Just poking my head in to say hi! The excitement of the day is L's Grade IV Cecchetti exam. She and her friends have been working all year to get ready for it, and today is the big day!
No great thoughts roaming around the vast emptiness of my cranium these days, but I'm lonely for Small Dog, so I wanted to post something. I had an opportunity to substitute teach L's literature class on Friday, which was a gas. I love the literature, although I'm woefully undereducated to take on teaching literature regularly. I am, however, considering and being considered for the illustrious position of High School Physics teacher next year. The government would say I am also woefully undereducated for that position too, but I feel pretty confident I could do that. I had four terms of physics at the University of Michigan back in my youth, and I think it will all come back to me once I begin to plumb the depths of this high school physics book.
Oh what is wrong with me??? That's all I got! When, o when, have I ever had so little to say about nothing? I can usually come up with at least 1000 words before I even get to any semblance of a point. I'm losing my touch, I tell you!
I'll go take my vitamins and have more later!
It's later now. L and her friends successfully navigated their exam and are still basking in the glow. Woo hoo! Good for them.
T will come back from Colorado tonight. R spent the day with his old friend and I'll pick him up after the MSU game. B decided to stay in Ann Arbor this summer, work at Ceva and participate in a Leadership Training program her Christian fellowship is offering. D made it to Florida for Crusade's winter retreat at PCB, driving through a stormy night apparently. So all's well.

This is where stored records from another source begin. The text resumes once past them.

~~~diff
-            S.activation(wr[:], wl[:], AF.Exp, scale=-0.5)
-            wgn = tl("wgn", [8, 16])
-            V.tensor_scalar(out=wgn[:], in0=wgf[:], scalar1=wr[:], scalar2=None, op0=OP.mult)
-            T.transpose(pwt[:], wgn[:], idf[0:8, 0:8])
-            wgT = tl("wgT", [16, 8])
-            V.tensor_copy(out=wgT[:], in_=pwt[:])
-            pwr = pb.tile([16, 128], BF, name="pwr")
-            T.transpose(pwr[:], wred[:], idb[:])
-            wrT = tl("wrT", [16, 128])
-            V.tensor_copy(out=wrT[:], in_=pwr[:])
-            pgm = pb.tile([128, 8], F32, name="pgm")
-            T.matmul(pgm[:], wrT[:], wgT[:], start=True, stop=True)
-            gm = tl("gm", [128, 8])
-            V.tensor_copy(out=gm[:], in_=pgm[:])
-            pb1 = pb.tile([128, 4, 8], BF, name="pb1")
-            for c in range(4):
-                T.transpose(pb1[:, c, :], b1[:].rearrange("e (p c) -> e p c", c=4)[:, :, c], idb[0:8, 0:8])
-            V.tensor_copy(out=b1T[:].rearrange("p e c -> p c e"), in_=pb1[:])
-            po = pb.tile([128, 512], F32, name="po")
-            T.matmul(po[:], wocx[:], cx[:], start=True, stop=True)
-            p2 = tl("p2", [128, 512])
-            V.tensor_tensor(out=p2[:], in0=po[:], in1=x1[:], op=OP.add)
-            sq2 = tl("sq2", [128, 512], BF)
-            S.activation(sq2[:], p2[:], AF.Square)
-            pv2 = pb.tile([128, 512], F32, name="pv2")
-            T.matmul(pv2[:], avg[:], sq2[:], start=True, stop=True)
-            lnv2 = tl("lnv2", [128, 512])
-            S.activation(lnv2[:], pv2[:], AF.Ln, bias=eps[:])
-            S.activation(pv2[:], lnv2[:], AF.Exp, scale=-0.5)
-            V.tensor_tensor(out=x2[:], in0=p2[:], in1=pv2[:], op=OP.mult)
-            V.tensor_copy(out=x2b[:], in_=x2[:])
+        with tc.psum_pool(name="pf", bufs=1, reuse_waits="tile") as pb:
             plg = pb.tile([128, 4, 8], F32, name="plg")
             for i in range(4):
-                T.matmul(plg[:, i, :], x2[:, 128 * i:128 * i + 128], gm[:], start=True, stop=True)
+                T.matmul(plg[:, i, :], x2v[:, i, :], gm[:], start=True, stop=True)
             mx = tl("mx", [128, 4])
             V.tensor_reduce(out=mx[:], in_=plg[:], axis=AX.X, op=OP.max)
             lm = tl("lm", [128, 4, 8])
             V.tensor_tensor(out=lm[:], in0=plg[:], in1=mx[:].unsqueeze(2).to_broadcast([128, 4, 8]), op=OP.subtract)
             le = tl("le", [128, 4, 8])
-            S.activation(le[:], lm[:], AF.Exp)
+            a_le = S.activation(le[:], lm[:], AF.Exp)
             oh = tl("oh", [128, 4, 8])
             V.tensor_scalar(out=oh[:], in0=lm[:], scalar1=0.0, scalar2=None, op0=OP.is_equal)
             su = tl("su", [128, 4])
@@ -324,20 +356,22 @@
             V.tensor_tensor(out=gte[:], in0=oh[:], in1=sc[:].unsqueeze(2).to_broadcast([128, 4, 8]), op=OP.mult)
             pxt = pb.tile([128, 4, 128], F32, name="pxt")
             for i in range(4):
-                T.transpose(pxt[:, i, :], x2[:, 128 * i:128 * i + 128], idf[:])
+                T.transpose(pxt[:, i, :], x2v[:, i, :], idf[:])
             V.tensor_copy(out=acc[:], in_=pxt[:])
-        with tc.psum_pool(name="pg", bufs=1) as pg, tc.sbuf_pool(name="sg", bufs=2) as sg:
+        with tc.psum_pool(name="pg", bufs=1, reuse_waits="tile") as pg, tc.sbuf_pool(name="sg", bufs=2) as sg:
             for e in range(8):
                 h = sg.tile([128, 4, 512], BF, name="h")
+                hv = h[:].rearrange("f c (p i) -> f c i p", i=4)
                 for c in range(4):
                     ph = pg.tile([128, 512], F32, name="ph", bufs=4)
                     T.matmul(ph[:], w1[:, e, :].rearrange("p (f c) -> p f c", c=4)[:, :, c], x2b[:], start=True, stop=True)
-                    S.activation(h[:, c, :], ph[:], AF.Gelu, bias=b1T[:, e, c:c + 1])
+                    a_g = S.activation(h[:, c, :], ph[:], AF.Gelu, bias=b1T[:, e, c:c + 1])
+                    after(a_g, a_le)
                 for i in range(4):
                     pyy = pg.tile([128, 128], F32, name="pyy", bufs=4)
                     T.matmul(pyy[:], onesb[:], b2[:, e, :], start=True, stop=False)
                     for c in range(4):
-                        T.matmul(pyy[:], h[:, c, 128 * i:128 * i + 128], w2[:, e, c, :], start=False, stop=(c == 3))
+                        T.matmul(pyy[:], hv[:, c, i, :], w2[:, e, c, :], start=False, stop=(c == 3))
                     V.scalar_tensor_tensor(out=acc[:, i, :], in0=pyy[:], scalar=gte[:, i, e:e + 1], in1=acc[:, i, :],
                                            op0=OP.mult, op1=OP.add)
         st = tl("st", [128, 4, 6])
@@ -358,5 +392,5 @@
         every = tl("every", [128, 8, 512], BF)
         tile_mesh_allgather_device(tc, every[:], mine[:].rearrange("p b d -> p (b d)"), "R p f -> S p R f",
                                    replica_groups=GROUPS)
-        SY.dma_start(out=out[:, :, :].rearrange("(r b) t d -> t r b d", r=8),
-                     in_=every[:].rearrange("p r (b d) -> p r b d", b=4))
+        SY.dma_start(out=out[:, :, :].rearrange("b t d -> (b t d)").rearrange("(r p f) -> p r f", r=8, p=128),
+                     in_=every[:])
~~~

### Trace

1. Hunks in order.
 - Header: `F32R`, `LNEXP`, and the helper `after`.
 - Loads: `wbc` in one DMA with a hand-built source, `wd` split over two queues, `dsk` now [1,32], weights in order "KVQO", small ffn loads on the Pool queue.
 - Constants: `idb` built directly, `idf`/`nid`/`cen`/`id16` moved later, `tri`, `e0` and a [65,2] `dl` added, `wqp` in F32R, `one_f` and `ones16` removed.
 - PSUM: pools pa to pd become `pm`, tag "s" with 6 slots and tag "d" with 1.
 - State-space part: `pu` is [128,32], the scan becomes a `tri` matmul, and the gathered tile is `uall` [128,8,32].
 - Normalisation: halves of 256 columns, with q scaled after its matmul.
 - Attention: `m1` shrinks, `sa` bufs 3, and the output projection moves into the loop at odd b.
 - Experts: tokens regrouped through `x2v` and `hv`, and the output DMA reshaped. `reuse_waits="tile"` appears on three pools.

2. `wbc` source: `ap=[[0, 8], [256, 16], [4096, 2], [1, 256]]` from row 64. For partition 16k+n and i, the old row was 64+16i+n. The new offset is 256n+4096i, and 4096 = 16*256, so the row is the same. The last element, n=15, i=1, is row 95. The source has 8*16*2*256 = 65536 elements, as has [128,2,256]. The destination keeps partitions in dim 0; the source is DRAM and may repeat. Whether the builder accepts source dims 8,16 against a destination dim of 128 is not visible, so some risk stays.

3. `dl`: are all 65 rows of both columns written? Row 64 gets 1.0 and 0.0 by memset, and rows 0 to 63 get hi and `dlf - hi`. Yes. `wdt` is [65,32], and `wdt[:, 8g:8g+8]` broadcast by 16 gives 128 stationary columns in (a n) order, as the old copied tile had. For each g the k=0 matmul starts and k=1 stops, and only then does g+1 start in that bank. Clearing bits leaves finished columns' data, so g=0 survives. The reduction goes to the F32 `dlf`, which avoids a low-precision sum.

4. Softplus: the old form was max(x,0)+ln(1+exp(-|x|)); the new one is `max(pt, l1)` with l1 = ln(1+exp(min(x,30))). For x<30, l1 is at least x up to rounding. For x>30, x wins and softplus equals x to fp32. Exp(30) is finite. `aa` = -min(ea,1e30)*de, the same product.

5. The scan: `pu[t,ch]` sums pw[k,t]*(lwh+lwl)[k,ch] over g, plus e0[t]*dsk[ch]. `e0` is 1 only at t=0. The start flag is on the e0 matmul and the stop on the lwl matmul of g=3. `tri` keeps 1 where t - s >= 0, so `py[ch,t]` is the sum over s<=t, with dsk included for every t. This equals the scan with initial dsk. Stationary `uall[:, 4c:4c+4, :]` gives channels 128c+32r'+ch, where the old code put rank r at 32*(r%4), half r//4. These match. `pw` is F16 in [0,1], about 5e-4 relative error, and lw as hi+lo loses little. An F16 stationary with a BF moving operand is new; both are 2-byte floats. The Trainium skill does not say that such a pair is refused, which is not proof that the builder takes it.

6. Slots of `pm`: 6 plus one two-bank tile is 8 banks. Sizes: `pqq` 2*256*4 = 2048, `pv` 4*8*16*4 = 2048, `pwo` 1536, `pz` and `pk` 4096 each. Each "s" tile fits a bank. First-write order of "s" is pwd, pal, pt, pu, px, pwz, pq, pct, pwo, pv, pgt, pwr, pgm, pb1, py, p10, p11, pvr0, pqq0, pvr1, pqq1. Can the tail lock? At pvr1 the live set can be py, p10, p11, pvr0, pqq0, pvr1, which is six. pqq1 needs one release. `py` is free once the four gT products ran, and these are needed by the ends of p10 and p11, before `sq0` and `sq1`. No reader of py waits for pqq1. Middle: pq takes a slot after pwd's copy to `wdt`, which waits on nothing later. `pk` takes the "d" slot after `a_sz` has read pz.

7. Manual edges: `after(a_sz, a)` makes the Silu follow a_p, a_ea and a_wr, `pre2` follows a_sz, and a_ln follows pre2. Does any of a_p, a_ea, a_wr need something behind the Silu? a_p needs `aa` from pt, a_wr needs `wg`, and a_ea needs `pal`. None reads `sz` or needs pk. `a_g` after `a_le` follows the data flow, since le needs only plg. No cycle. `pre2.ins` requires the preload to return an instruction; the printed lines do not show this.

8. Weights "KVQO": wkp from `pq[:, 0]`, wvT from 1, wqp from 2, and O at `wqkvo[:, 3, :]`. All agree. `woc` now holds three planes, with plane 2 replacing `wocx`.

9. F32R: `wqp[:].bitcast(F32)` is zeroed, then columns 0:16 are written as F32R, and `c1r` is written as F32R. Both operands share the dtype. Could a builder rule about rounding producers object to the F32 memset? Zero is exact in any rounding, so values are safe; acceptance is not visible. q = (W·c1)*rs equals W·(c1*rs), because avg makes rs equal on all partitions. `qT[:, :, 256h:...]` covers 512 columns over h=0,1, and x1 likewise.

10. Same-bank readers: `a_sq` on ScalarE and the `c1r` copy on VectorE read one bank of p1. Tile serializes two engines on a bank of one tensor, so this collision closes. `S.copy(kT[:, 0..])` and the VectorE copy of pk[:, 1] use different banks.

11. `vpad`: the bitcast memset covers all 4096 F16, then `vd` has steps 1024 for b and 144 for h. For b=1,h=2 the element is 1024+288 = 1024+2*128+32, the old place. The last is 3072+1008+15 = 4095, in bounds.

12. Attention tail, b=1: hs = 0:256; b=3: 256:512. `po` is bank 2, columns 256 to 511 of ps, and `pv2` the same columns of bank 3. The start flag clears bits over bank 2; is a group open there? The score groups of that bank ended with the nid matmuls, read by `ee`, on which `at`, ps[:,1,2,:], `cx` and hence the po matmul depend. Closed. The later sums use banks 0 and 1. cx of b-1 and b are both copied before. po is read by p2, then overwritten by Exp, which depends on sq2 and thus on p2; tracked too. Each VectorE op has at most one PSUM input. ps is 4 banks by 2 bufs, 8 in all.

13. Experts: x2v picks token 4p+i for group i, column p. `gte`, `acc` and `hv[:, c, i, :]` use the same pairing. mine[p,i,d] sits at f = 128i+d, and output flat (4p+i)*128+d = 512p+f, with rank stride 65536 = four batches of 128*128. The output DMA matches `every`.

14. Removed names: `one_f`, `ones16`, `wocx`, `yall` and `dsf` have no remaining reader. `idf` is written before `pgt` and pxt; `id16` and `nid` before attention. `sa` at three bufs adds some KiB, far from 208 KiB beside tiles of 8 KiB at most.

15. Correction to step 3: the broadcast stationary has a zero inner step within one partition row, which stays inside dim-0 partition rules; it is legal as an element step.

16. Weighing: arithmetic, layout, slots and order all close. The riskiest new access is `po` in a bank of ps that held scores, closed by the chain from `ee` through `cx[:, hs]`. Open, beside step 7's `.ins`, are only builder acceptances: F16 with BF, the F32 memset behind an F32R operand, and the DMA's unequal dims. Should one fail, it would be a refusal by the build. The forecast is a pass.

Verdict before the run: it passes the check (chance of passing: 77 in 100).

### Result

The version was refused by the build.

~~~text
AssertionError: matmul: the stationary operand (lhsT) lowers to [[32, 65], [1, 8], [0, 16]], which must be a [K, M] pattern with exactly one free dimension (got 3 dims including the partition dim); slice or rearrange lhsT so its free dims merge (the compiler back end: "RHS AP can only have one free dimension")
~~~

Here's my mindless dilemma. I love my Small Dog blog, but I'm finding more to say in my Happy Moments blog, which has a pathetically stale and stupid name (but a very pretty background). That explains why I'm blathering about nothing today here. When I'm committed to writing in Happy Moments every day, no matter how briefly, it gets all the good stuff.
So somehow I need to find Small Dog a more defined purpose. It started out as a receptacle for larger, more prodigious thoughts, but sadly, those are in short supply these days. What to do?
So, I closed up shop here with that question, What to do? And went about my business. It came to me that if I'm committed to selecting the happy moment of the day and recording it in the Happy Moment blog, I wonder what would happen if I committed to choosing a verse for the day and recording it in Small Dog. I may have to call out the snooze patrol, but what will it hurt for one month? Just a one month trial. Let's do it!
The verse for today came from Hosea 14:4 (KJV):
I will heal their backsliding,
I will love them freely:
for mine anger is turned away from him.
Oh Lord, will You heal my backsliding? Do You love me freely? You do. I know You do. How my life would change if I could believe that entirely. I want to live in Your love!
Good thing we still have the King James Version around! I read the verse initially this afternoon in my Charles Spurgeon devotional, and clearly he used the KJV. The NASB and the ESV both use the arcane and heartless word, "apostasy" for "backsliding." Let me tell you, I know backsliding. The word "apostasy" leaves me muddled in my head (more muddled than usual, that is). I always thought apostasy was reserved for rebellious Catholics, so the whole verse would have left me cold if I'd read it out of my Bible.
So today I am encouraged to approach His throne of grace with confidence, because He will heal my backsliding and love me freely.
That wasn't too bad for a first step in Small Dog's new direction, now was it?